## DATA PROVIDED
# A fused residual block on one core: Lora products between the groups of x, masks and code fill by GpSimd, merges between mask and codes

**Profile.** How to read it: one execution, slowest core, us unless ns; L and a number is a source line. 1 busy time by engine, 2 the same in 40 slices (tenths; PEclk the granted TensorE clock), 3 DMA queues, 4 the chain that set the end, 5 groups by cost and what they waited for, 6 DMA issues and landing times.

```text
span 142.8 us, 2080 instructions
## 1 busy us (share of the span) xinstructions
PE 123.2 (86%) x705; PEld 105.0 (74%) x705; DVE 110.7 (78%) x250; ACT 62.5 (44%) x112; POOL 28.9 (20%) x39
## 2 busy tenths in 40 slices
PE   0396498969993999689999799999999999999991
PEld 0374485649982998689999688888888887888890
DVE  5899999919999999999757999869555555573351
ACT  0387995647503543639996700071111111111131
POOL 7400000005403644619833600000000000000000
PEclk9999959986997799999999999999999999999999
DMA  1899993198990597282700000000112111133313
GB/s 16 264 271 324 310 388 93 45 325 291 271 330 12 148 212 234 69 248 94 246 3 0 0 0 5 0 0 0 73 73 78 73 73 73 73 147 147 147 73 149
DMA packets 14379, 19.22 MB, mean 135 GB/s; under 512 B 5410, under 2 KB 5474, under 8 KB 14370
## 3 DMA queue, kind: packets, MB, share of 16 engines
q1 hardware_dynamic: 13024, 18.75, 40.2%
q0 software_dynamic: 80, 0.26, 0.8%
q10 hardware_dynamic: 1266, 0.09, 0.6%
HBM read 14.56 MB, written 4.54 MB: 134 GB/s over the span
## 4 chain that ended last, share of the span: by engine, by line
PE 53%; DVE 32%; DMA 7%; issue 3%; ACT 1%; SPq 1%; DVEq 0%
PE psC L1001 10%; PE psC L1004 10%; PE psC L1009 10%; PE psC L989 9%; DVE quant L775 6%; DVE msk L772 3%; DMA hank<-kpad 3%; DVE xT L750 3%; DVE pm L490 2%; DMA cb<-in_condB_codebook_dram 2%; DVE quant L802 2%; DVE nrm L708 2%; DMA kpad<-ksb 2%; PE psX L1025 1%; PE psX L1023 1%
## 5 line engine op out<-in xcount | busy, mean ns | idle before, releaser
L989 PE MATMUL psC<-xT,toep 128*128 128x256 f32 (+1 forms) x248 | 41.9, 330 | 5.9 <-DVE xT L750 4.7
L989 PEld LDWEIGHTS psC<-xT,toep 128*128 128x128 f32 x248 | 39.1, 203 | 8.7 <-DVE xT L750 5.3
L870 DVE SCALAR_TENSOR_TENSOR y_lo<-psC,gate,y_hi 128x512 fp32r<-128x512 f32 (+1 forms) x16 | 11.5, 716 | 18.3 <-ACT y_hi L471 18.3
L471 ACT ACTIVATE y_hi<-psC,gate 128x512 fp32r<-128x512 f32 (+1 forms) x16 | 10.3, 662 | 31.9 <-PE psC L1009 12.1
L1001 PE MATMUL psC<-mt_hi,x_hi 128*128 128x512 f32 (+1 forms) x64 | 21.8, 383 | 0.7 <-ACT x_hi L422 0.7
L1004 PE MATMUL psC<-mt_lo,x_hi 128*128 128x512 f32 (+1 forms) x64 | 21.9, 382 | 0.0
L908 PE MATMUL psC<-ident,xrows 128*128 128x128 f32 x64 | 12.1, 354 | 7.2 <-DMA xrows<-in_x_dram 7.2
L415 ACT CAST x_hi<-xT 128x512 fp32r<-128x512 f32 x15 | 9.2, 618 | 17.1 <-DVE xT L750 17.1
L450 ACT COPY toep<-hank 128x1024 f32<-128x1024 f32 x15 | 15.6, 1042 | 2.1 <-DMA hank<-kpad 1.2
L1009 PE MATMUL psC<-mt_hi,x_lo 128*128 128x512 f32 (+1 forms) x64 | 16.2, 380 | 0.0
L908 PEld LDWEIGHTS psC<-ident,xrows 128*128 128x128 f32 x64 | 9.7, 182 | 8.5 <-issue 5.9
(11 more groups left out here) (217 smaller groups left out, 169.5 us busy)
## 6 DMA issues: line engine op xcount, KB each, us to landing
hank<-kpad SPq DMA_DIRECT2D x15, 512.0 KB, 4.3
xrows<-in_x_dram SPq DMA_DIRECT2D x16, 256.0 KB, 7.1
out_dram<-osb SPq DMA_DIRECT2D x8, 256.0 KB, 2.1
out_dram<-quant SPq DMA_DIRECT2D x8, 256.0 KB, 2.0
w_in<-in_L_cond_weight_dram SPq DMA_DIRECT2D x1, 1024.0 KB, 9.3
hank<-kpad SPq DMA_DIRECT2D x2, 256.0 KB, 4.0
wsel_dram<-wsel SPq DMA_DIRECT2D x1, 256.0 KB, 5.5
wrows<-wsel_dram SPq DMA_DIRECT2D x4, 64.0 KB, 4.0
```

## WHAT YOU WILL DO
Go through the listing and copy all of it exactly.

## OUTPUT FOR THIS TASK
# A fused residual block on one core: Lora products between the groups of x, masks and code fill by GpSimd, merges between mask and codes

**Profile.** How to read it: one execution, slowest core, us unless ns; L and a number is a source line. 1 busy time by engine, 2 the same in 40 slices (tenths; PEclk the granted TensorE clock), 3 DMA queues, 4 the chain that set the end, 5 groups by cost and what they waited for, 6 DMA issues and landing times.

```text
span 142.8 us, 2080 instructions
## 1 busy us (share of the span) xinstructions
PE 123.2 (86%) x705; PEld 105.0 (74%) x705; DVE 110.7 (78%) x250; ACT 62.5 (44%) x112; POOL 28.9 (20%) x39
## 2 busy tenths in 40 slices
PE   0396498969993999689999799999999999999991
PEld 0374485649982998689999688888888887888890
DVE  5899999919999999999757999869555555573351
ACT  0387995647503543639996700071111111111131
POOL 7400000005403644619833600000000000000000
PEclk9999959986997799999999999999999999999999
DMA  1899993198990597282700000000112111133313
GB/s 16 264 271 324 310 388 93 45 325 291 271 330 12 148 212 234 69 248 94 246 3 0 0 0 5 0 0 0 73 73 78 73 73 73 73 147 147 147 73 149
DMA packets 14379, 19.22 MB, mean 135 GB/s; under 512 B 5410, under 2 KB 5474, under 8 KB 14370
## 3 DMA queue, kind: packets, MB, share of 16 engines
q1 hardware_dynamic: 13024, 18.75, 40.2%
q0 software_dynamic: 80, 0.26, 0.8%
q10 hardware_dynamic: 1266, 0.09, 0.6%
HBM read 14.56 MB, written 4.54 MB: 134 GB/s over the span
## 4 chain that ended last, share of the span: by engine, by line
PE 53%; DVE 32%; DMA 7%; issue 3%; ACT 1%; SPq 1%; DVEq 0%
PE psC L1001 10%; PE psC L1004 10%; PE psC L1009 10%; PE psC L989 9%; DVE quant L775 6%; DVE msk L772 3%; DMA hank<-kpad 3%; DVE xT L750 3%; DVE pm L490 2%; DMA cb<-in_condB_codebook_dram 2%; DVE quant L802 2%; DVE nrm L708 2%; DMA kpad<-ksb 2%; PE psX L1025 1%; PE psX L1023 1%
## 5 line engine op out<-in xcount | busy, mean ns | idle before, releaser
L989 PE MATMUL psC<-xT,toep 128*128 128x256 f32 (+1 forms) x248 | 41.9, 330 | 5.9 <-DVE xT L750 4.7
L989 PEld LDWEIGHTS psC<-xT,toep 128*128 128x128 f32 x248 | 39.1, 203 | 8.7 <-DVE xT L750 5.3
L870 DVE SCALAR_TENSOR_TENSOR y_lo<-psC,gate,y_hi 128x512 fp32r<-128x512 f32 (+1 forms) x16 | 11.5, 716 | 18.3 <-ACT y_hi L471 18.3
L471 ACT ACTIVATE y_hi<-psC,gate 128x512 fp32r<-128x512 f32 (+1 forms) x16 | 10.3, 662 | 31.9 <-PE psC L1009 12.1
L1001 PE MATMUL psC<-mt_hi,x_hi 128*128 128x512 f32 (+1 forms) x64 | 21.8, 383 | 0.7 <-ACT x_hi L422 0.7
L1004 PE MATMUL psC<-mt_lo,x_hi 128*128 128x512 f32 (+1 forms) x64 | 21.9, 382 | 0.0
L908 PE MATMUL psC<-ident,xrows 128*128 128x128 f32 x64 | 12.1, 354 | 7.2 <-DMA xrows<-in_x_dram 7.2
L415 ACT CAST x_hi<-xT 128x512 fp32r<-128x512 f32 x15 | 9.2, 618 | 17.1 <-DVE xT L750 17.1
L450 ACT COPY toep<-hank 128x1024 f32<-128x1024 f32 x15 | 15.6, 1042 | 2.1 <-DMA hank<-kpad 1.2
L1009 PE MATMUL psC<-mt_hi,x_lo 128*128 128x512 f32 (+1 forms) x64 | 16.2, 380 | 0.0
L908 PEld LDWEIGHTS psC<-ident,xrows 128*128 128x128 f32 x64 | 9.7, 182 | 8.5 <-issue 5.9
(11 more groups left out here) (217 smaller groups left out, 169.5 us busy)
## 6 DMA issues: line engine op xcount, KB each, us to landing
hank<-kpad SPq DMA_DIRECT2D x15, 512.0 KB, 4.3
xrows<-in_x_dram SPq DMA_DIRECT2D x16, 256.0 KB, 7.1
out_dram<-osb SPq DMA_DIRECT2D x8, 256.0 KB, 2.1
out_dram<-quant SPq DMA_DIRECT2D x8, 256.0 KB, 2.0
w_in<-in_L_cond_weight_dram SPq DMA_DIRECT2D x1, 1024.0 KB, 9.3
hank<-kpad SPq DMA_DIRECT2D x2, 256.0 KB, 4.0
wsel_dram<-wsel SPq DMA_DIRECT2D x1, 256.0 KB, 5.5
wrows<-wsel_dram SPq DMA_DIRECT2D x4, 64.0 KB, 4.0
```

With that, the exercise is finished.